Yes, just as the world agreed through the United Nations that we should aid the Third World. What happened in Unctad III in Santiago de Chile? You know that not a single affluent society has yet given one percent of its national growth in direct aid.
Yes, I know all this. But it is very important to emphasize that the cure should not be worse than the disease. It would be comparatively easy to solve the problems of the environment by a government which is authoritarian whether fascist or socialist, but this cure would be as bad as the disease. I see no other possible solution than the gaining of the consent of a majority of people on the globe - or anyway of their governments - for international cooperation. I do not regard this as impossible.
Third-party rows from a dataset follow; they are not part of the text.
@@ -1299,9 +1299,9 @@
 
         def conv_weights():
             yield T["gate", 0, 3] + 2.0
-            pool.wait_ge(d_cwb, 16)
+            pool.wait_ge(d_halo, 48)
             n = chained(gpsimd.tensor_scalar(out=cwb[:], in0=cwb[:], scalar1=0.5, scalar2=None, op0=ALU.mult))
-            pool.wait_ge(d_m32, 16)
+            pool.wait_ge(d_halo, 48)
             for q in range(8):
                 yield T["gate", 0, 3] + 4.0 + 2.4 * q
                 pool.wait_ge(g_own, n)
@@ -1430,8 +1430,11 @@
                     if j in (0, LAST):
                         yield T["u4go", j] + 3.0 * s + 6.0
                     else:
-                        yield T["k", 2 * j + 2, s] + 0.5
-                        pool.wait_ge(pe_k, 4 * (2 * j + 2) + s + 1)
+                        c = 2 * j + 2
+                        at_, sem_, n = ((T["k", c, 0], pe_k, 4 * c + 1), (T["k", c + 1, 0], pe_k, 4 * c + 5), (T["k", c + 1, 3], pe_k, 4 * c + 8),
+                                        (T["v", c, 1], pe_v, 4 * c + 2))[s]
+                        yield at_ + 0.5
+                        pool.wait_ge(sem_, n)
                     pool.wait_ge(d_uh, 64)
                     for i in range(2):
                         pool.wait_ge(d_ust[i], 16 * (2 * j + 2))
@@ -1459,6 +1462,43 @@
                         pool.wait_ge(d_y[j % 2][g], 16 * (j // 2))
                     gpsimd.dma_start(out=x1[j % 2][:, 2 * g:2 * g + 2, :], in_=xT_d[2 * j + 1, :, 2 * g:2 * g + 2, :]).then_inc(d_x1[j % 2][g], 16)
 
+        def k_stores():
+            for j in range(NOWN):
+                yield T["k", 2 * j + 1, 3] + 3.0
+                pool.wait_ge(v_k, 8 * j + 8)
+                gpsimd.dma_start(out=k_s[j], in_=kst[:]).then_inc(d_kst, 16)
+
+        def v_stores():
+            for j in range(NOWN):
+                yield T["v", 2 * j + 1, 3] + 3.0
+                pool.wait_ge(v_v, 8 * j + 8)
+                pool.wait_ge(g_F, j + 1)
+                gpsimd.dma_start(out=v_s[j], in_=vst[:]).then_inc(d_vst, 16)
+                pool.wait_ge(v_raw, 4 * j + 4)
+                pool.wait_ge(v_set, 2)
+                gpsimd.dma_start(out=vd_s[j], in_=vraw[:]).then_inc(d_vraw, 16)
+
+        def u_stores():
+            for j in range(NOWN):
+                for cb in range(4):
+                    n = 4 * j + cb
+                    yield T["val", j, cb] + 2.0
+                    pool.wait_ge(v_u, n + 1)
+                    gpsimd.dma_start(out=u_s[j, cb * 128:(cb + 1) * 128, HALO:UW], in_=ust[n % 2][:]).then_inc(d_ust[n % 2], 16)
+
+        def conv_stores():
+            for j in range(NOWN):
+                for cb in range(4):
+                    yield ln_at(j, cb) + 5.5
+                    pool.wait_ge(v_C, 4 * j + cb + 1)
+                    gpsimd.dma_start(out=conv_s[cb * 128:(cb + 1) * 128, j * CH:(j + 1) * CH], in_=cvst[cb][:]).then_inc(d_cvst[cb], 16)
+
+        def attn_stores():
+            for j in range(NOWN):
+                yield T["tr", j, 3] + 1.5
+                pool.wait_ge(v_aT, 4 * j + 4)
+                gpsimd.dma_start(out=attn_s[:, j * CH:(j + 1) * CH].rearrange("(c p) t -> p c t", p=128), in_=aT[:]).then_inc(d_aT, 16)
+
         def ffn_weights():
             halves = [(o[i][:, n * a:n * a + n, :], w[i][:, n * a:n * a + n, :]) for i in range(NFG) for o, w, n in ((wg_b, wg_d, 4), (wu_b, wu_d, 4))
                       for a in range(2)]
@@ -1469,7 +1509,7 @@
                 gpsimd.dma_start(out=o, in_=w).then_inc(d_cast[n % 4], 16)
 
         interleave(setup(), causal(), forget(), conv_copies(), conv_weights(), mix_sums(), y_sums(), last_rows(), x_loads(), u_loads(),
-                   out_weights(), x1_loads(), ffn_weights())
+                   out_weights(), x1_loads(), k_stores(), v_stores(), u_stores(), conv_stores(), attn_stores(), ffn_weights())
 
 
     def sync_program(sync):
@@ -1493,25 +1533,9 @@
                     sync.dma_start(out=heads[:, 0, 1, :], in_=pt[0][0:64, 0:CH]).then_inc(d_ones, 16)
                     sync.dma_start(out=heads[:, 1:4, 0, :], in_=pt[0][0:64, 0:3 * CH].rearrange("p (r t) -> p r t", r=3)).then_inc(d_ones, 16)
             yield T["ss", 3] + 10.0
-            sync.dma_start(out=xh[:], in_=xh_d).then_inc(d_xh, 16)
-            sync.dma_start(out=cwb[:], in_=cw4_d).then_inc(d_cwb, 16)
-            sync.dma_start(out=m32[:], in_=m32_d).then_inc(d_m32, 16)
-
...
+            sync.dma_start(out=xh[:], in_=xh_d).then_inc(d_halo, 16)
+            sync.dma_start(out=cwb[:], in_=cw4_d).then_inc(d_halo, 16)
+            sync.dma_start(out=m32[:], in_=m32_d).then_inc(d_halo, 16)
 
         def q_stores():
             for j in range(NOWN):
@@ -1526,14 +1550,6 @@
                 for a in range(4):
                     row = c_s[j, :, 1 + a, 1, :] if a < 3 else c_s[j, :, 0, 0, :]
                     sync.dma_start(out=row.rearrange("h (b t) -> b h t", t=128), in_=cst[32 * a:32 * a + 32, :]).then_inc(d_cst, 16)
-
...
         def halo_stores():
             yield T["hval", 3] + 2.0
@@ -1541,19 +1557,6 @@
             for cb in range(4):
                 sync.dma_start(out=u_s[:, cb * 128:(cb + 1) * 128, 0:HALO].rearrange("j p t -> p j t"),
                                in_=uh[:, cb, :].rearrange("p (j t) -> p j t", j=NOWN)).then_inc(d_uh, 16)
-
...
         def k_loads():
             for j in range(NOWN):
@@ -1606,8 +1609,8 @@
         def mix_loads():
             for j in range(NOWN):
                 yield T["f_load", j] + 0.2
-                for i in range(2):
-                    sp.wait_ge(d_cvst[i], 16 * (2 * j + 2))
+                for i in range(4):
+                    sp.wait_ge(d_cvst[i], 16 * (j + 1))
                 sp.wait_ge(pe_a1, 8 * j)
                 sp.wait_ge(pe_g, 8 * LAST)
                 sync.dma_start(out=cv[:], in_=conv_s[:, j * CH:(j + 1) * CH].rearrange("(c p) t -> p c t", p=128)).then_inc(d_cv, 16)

When I first started writing about the environment, some six or seven years ago, people thought I was mad. Well, perhaps I am, but not in this respect. When I look at the way in which knowledge has spread, attitudes have changed, action is beginning to be taken, as seen at the Stockholm Conference, then I do not regard this as impossible. I am not a doomsday man in this matter.
Sir Julian Huxley told me that the fishes are returning to the river Thames. There now is a minister of the environment in the British Cabinet. Isn't that seal part of a general deception?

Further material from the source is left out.